Problem Description
Given a 0-indexed array nums of non-negative integers, you can perform an operation where you choose an index i (1 <= i < n) with nums[i] > 0, then decrease nums[i] by 1 and increase nums[i-1] by 1. The goal is to minimize the maximum value in the array after performing any number of operations.
Key Insights
- The operations only allow shifting value to the left.
- The prefix sums of the array remain invariant; only their distribution can be balanced.
- The minimum possible maximum value is determined by the largest needed average of the prefix, rounded up.
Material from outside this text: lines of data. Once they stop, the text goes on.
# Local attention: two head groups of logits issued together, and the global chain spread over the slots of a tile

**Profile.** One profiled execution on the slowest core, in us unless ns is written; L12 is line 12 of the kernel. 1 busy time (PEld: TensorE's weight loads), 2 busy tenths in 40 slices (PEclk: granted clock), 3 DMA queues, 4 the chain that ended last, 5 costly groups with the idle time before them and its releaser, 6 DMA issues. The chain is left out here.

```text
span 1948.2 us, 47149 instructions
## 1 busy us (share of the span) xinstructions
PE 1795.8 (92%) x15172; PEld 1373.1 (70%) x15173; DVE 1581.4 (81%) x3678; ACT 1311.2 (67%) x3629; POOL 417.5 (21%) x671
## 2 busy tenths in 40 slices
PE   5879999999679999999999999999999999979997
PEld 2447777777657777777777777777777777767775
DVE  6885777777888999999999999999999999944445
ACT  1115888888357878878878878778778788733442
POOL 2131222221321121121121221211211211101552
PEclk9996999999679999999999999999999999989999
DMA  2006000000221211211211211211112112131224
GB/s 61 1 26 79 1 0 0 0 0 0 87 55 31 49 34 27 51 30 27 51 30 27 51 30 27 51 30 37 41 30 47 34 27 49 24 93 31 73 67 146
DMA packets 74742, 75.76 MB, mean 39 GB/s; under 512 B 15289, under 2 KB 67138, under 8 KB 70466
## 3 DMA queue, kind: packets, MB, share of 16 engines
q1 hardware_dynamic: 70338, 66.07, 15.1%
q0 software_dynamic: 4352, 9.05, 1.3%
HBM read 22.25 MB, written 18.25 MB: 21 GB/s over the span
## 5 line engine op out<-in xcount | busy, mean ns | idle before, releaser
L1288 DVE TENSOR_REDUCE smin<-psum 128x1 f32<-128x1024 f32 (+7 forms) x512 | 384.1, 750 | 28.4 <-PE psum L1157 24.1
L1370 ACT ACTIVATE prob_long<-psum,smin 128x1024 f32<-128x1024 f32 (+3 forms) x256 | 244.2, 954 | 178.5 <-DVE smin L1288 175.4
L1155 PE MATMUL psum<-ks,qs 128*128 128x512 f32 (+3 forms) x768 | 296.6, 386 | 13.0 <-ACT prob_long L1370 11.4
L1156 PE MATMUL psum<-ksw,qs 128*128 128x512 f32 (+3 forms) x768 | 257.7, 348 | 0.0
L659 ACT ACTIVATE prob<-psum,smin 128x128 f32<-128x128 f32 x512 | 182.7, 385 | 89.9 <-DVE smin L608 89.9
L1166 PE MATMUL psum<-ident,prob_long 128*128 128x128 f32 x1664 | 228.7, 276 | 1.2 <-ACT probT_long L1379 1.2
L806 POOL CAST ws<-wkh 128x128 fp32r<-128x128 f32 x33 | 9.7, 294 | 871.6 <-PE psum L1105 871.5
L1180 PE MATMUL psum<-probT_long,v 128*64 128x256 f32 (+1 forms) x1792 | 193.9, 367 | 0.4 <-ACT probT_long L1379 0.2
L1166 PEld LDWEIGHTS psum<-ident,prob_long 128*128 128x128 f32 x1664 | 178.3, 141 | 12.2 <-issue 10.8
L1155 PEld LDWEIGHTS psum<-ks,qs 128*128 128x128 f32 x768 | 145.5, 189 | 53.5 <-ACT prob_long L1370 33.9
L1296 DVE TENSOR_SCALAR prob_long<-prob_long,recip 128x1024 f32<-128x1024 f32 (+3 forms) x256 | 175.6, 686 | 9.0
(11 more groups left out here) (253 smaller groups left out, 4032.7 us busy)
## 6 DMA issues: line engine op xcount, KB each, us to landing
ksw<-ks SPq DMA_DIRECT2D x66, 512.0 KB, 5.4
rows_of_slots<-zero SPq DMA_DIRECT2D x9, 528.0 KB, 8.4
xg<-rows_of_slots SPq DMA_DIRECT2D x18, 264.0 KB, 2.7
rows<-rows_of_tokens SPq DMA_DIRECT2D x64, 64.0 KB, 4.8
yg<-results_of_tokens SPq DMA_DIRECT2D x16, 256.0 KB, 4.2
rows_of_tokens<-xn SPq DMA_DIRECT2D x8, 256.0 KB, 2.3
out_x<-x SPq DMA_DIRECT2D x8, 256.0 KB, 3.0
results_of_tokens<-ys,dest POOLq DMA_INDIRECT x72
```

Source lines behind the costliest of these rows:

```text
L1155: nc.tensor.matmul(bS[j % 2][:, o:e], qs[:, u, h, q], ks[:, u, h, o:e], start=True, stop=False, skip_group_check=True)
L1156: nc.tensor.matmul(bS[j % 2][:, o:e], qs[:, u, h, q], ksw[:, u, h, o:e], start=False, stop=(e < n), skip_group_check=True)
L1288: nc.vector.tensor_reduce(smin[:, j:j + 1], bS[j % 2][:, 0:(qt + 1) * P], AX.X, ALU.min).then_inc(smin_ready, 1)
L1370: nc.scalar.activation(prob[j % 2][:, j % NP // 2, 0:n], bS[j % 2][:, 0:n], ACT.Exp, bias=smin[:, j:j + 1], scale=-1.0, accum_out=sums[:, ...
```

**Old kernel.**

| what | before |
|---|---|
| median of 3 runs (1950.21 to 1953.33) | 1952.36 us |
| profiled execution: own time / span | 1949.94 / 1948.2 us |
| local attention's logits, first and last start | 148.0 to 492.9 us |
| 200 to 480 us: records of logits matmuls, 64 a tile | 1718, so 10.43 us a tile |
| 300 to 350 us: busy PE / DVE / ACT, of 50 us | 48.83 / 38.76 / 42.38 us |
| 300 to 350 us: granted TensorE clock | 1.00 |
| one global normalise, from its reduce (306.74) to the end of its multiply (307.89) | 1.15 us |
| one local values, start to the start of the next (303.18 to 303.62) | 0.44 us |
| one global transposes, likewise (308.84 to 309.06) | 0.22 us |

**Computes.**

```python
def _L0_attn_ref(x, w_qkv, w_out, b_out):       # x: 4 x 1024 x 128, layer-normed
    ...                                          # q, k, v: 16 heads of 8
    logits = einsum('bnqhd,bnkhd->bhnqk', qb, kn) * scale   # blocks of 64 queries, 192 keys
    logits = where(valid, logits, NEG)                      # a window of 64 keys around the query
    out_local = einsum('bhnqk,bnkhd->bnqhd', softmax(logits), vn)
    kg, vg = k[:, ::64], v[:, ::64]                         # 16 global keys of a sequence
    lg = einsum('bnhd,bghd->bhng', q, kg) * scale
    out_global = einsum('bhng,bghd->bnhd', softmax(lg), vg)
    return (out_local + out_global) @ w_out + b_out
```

- For each index i, the achievable maximum value must be at least ceil(prefixSum[0...i] / (i + 1)).
Space and Time Complexity
Time Complexity: O(n) - We iterate through the array once. Space Complexity: O(1) - Only a few variables are used.
Solution
We observe that the operations allow "pushing" excess from right to left. This means that the sum of the first i elements (prefix sum) cannot be reduced by any series of operations, though it can be redistributed. To keep all numbers as balanced as possible, the highest value in the prefix will be determined by the ceiling of (sum of the prefix)/(length of the prefix). Thus, for each index, we compute the running sum and take the maximum of ceil(prefixSum / (i + 1)). This maximum will be the minimum achievable maximum value of the array after redistributions.